E.g. if I want rows from 10 to 25 (totally 16 rows), {last} will be 25 and {length} will be 25-10+1=16.
Try this
SELECT * FROM
(
SELECT T.*, ROW_NUMBER() OVER() R FROM TABLE T
)
WHERE R BETWEEN 10000 AND 20000
The LIMIT clause allows you to limit the number of rows returned by the query. The LIMIT clause is an extension of the SELECT statement that has the following syntax:
SELECT select_list
FROM table_name
ORDER BY sort_expression
LIMIT n [OFFSET m];
In this syntax:
n is the number of rows to be returned.
m is the number of rows to skip before returning the n rows.
Another shorter version of LIMIT clause is as follows:
LIMIT m, n;
This syntax means skipping m rows and returning the next n rows from the result set.
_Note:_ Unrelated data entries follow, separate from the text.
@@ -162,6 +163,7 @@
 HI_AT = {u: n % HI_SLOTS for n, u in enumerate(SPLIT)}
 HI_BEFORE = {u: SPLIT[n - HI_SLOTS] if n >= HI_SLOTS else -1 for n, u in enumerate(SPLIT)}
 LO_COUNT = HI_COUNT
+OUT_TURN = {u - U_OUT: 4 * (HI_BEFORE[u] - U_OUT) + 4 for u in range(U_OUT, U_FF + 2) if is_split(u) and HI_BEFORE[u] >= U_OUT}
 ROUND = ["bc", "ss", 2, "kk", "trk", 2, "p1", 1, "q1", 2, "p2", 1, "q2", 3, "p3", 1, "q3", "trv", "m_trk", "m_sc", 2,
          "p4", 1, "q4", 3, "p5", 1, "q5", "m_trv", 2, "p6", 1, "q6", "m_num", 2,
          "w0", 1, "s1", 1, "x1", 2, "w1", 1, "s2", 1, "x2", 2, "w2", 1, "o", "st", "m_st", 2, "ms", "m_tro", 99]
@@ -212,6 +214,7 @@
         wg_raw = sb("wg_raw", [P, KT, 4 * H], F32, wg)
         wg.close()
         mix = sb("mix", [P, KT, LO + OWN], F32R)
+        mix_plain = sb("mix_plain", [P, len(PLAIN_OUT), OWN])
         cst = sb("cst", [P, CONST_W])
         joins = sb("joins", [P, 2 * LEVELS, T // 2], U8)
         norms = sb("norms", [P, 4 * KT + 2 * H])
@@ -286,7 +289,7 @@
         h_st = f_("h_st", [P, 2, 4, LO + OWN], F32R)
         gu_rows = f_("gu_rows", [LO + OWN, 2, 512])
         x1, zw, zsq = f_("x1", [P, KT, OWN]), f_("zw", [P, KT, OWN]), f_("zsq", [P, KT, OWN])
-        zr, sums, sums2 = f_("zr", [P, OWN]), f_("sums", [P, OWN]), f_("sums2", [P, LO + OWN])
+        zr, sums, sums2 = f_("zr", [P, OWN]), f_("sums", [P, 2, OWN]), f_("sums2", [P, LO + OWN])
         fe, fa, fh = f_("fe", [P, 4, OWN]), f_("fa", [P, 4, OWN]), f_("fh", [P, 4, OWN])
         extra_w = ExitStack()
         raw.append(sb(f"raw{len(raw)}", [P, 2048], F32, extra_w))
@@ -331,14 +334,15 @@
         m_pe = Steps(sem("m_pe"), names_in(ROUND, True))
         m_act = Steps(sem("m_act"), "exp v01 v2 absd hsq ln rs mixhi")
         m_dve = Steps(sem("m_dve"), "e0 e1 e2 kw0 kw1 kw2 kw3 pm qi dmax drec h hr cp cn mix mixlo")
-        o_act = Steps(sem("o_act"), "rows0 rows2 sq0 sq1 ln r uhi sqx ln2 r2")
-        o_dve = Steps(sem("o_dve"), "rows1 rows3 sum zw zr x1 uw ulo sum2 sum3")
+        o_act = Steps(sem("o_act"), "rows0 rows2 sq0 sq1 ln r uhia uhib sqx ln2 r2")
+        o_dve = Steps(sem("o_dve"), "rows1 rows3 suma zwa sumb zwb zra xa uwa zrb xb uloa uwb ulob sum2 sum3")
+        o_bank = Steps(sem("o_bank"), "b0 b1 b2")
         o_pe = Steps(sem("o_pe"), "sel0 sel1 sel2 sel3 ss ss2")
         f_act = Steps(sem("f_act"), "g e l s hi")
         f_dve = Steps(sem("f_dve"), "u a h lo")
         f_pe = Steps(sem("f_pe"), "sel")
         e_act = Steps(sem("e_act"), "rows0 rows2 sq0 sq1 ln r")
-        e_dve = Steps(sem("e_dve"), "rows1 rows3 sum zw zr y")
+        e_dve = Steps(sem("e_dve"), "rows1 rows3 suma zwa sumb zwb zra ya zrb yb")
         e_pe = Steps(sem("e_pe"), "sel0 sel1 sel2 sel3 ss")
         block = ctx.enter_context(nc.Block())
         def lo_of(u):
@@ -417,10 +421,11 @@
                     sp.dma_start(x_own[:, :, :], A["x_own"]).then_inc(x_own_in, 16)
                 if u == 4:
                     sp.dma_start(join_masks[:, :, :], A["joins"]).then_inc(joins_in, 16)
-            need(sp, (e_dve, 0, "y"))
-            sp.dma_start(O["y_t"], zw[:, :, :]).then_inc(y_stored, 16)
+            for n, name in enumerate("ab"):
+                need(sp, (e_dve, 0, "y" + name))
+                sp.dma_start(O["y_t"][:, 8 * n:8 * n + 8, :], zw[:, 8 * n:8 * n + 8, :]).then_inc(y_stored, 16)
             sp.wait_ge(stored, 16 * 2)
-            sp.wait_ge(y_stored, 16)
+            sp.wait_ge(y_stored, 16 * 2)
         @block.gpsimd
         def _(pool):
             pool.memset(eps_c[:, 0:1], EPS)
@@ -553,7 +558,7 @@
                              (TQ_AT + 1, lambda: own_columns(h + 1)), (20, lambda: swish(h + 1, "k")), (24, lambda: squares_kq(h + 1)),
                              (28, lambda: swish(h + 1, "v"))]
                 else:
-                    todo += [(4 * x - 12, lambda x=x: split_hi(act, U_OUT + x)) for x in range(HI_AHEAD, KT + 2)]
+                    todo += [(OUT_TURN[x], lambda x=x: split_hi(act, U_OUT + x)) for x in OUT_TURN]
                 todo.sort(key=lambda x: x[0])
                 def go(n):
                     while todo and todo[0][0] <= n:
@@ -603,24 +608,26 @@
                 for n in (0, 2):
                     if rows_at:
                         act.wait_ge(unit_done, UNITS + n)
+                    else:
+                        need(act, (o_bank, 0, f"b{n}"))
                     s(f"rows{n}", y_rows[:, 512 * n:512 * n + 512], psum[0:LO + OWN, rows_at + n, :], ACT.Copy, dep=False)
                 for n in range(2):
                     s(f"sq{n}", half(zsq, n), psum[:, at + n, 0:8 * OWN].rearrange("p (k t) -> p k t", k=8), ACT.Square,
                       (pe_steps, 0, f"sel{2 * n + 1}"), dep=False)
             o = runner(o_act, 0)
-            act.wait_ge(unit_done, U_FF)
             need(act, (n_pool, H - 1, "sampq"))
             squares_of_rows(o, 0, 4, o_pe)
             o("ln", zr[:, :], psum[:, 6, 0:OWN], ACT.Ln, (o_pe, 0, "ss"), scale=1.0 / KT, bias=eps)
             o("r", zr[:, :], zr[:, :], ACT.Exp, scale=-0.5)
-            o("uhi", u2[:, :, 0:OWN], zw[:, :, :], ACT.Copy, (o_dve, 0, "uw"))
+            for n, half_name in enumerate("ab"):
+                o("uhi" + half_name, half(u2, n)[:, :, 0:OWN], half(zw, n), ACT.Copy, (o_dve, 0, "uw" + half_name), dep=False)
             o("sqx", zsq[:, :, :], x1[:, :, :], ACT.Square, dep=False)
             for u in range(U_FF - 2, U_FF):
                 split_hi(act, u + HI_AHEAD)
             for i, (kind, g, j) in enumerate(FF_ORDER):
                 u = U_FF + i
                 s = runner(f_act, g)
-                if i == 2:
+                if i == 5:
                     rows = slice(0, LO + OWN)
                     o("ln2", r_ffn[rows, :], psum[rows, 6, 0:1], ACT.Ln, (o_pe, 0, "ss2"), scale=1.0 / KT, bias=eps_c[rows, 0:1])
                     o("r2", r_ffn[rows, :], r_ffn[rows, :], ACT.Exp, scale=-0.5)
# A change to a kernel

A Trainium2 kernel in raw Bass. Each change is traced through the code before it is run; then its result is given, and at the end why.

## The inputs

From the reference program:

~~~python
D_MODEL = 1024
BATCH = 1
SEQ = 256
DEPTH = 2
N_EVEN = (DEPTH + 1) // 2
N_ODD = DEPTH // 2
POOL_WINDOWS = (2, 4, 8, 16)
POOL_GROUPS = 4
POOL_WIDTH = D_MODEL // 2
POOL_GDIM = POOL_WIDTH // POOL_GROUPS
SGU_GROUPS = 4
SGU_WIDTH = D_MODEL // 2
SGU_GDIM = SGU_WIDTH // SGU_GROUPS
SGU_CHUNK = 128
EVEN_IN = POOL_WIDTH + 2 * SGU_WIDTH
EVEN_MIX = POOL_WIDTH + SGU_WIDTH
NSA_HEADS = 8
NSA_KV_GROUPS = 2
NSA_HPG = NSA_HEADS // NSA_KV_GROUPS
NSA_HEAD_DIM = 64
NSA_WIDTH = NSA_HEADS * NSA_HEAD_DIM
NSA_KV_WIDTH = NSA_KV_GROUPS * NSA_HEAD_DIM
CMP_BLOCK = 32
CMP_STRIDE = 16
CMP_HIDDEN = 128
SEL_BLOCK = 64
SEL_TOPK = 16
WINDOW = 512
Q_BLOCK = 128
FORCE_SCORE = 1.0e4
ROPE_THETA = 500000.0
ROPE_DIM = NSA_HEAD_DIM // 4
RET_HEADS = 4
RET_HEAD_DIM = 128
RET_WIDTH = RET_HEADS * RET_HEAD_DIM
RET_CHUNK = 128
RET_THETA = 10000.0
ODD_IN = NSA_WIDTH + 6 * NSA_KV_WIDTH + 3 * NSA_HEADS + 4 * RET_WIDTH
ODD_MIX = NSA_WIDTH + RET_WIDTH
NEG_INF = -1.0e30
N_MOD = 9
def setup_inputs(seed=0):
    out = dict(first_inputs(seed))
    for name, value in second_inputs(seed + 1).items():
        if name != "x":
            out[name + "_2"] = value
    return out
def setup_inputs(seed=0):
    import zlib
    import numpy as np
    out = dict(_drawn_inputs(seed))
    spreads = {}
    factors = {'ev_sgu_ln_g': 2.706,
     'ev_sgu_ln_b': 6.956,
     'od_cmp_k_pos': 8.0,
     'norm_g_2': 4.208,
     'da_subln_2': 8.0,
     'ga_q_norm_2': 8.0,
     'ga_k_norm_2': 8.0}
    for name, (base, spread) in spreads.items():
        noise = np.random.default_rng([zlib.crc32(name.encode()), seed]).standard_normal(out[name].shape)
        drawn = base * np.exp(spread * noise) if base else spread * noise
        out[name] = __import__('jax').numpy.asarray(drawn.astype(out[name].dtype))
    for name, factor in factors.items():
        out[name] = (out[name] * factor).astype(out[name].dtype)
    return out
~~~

A table may store rows in an unspecified order. If you don’t use the ORDER BY clause with the LIMIT clause, the returned rows are also unspecified. Therefore, it is a good practice to always use the ORDER BY clause with the LIMIT clause.
See Db2 LIMIT for more details.
You should also consider the OPTIMIZE FOR n ROWS clause. More details on all of this in the DB2 LUW documentation in the Guidelines for restricting SELECT statements topic:
The OPTIMIZE FOR clause declares the intent to retrieve only a subset of the result or to give priority to retrieving only the first few rows. The optimizer can then choose access plans that minimize the response time for retrieving the first few rows.
There are 2 solutions to paginate efficiently on a DB2 table :
1 - the technique using the function row_number() and the clause OVER which has been presented on another post ("SELECT row_number() OVER ( ORDER BY ... )"). On some big tables, I noticed sometimes a degradation of performances.
2 - the technique using a scrollable cursor. The implementation depends of the language used. That technique seems more robust on big tables.
I presented the 2 techniques implemented in PHP during a seminar next year. The slide is available on this link :
http://gregphplab.com/serendipity/uploads/slides/DB2_PHP_Best_practices.pdf
Sorry but this document is only in french.
Theres these available options:-
DB2 has several strategies to cope with this problem.
You can use the "scrollable cursor" in feature.
In this case you can open a cursor and, instead of re-issuing a query you can FETCH forward and backward.
This works great if your application can hold state since it doesn't require DB2 to rerun the query every time.
You can use the ROW_NUMBER() OLAP function to number rows and then return the subset you want.
This is ANSI SQL
You can use the ROWNUM pseudo columns which does the same as ROW_NUMBER() but is suitable if you have Oracle skills.
You can use LIMIT and OFFSET if you are more leaning to a mySQL or PostgreSQL dialect.